Primed for debt settlement

Despite the federal CARES Act loan forbearance and a statewide eviction moratorium that aims to protect Californians, personal debt such as credit cards and medical bills have been largely ignored by lawmakers, leaving consumers exposed to potential predatory practices by alternative financial services.

“It’s a huge bubble of people who are ready for debt settlement,” Nguyen Orth said.

The debt settlement industry expects to do very well. At a meeting in February of consumer debt relief initiative, market analysis from Accenture indicates that the industry expects a 75% increase in the number of accounts enrolled in debt settlement services in 2021.

California’s new Consumer Financial Protection Act, which took effect Jan. 1, gave the state Department of Financial Protection and Innovation new authority to regulate the industry. Agency says it won’t start tracking debt settlement companies until 2023.
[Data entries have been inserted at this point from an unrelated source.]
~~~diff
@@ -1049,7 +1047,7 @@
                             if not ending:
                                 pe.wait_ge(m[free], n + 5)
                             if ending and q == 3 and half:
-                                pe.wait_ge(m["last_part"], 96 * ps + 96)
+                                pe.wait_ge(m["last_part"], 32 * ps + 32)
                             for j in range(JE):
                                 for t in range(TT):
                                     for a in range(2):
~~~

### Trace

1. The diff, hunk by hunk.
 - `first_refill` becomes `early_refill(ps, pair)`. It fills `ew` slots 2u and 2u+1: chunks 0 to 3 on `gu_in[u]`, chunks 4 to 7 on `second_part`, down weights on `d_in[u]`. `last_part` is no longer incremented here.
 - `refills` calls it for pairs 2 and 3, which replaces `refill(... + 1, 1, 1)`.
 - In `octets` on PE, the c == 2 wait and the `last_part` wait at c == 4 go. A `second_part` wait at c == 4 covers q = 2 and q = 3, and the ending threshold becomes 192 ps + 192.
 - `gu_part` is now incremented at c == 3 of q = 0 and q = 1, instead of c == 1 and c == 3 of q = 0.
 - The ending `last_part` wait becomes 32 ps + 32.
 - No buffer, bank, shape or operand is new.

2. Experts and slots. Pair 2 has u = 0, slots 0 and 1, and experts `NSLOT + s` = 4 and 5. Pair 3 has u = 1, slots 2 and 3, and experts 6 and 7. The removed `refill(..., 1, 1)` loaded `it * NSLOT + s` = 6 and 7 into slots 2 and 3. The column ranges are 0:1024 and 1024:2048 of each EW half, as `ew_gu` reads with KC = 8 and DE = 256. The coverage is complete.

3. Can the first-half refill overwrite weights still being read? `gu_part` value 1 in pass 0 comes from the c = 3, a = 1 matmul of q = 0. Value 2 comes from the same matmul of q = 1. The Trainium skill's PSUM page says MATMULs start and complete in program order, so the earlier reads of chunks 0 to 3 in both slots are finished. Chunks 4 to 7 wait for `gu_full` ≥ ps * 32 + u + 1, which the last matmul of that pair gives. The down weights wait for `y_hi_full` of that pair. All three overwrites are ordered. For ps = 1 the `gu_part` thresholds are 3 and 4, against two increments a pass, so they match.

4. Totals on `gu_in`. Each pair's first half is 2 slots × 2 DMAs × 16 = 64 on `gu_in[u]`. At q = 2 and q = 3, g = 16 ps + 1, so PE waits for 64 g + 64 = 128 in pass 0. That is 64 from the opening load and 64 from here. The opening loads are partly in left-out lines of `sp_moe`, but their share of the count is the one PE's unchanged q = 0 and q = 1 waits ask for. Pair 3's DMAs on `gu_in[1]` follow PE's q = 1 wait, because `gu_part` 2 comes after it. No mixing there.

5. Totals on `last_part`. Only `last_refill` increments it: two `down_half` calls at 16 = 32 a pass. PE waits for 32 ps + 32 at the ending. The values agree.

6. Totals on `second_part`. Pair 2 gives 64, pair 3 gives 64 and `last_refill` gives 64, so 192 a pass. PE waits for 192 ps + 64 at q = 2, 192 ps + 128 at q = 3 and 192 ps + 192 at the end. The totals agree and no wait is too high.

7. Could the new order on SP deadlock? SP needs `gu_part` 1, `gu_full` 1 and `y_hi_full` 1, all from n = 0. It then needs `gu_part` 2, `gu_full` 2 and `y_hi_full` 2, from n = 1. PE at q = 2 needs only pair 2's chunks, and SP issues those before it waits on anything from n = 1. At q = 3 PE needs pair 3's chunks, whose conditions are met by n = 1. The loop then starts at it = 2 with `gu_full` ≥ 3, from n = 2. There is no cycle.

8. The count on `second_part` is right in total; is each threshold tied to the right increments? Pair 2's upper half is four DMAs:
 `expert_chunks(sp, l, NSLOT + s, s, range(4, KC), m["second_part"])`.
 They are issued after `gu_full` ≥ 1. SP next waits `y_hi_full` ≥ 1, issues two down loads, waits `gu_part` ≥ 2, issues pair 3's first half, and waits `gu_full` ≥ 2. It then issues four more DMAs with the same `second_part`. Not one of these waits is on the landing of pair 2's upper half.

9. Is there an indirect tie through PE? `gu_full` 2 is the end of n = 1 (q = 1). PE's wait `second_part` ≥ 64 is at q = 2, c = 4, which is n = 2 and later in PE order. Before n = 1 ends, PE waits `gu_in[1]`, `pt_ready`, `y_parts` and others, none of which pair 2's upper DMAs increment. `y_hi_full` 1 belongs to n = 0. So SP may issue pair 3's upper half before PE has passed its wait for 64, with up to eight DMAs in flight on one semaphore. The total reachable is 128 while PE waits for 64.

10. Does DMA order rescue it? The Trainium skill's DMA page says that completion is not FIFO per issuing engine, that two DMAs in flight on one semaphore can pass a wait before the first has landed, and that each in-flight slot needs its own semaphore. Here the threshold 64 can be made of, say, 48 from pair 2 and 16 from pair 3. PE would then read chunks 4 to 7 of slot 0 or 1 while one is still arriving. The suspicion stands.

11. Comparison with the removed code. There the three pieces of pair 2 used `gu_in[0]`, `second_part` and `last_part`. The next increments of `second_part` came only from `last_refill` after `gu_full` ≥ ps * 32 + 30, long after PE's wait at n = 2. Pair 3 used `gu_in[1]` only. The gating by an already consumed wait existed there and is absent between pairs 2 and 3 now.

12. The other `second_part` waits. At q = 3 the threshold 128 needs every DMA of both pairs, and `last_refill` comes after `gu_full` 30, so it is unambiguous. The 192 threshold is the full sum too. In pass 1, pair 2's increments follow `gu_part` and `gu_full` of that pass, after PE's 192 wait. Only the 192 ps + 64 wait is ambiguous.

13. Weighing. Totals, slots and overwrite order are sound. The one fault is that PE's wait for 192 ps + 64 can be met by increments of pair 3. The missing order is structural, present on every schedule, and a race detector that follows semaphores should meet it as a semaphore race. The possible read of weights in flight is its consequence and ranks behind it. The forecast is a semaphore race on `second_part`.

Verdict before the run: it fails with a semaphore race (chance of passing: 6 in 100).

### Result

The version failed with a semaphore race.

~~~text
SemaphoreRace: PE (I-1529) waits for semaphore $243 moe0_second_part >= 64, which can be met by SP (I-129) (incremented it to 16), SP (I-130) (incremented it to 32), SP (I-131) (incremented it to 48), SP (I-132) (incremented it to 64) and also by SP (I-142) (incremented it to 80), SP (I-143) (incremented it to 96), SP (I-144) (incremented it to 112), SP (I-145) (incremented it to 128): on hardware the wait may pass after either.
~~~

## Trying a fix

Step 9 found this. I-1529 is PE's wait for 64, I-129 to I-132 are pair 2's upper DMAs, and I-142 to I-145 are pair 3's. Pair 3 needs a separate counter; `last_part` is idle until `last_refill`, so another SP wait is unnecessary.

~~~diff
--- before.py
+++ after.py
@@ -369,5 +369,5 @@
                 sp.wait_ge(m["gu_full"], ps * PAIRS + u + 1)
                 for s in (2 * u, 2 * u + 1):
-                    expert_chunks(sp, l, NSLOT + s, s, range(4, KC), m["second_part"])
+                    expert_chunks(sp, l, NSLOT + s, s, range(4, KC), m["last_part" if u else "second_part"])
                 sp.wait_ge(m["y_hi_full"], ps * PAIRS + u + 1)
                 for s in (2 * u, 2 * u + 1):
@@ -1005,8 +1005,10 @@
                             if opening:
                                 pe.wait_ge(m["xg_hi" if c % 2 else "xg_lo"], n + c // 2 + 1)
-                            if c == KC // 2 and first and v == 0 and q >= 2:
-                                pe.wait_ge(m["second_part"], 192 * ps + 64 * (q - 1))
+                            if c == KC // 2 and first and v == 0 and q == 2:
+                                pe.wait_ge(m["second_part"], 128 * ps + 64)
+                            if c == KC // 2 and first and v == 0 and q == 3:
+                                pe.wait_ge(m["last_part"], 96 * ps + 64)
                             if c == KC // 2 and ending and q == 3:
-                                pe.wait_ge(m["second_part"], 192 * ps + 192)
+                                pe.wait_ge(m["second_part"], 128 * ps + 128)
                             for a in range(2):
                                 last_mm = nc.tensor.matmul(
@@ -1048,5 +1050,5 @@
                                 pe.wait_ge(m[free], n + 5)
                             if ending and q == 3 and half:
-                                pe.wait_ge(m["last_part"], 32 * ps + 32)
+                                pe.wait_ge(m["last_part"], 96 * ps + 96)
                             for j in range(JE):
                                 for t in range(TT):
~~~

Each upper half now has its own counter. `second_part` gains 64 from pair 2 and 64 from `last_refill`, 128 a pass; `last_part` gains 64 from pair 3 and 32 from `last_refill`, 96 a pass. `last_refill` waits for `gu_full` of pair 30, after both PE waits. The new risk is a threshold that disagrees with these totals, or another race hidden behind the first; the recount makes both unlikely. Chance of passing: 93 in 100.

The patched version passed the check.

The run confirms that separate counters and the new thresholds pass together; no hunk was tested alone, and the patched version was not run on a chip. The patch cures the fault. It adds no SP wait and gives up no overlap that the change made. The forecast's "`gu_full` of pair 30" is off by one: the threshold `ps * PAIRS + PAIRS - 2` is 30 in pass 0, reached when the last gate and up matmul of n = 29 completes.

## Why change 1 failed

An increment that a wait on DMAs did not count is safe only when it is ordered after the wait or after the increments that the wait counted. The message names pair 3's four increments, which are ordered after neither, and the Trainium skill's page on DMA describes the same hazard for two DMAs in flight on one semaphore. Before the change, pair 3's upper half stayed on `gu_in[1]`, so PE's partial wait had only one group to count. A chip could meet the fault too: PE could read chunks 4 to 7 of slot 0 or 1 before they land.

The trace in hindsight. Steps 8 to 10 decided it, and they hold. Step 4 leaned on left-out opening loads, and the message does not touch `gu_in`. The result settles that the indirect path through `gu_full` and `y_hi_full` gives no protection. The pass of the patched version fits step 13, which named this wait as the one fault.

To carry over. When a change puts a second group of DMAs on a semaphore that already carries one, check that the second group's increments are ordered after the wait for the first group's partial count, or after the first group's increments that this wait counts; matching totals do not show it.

Does the bill go far enough?

According to Nguyen Orth, everything ClearOne Advantage has done in this case is legal, so AB 1405 is unlikely to have changed much for Gomez. But the bill would address some of the most blatant practices which Nguyen Orth saw, she said, as promising unrealistic results without informing clients of the possible risks or offering predatory loans that can lead to further indebtedness.

Gomez ended her contract with ClearOne Advantage at the end of June, but she is still working with Bank of America to settle the lawsuit and the outstanding balance. His advice to others? Avoid debt settlement companies at all costs.

“It’s a real scam. They prey on people like me,” Gomez said. “Call the credit cards or collection agencies yourself…It’s easier and the money will go straight to whoever you owe.”

This article is part of The California Dividea collaboration between newsrooms examining income inequality and economic survival in California.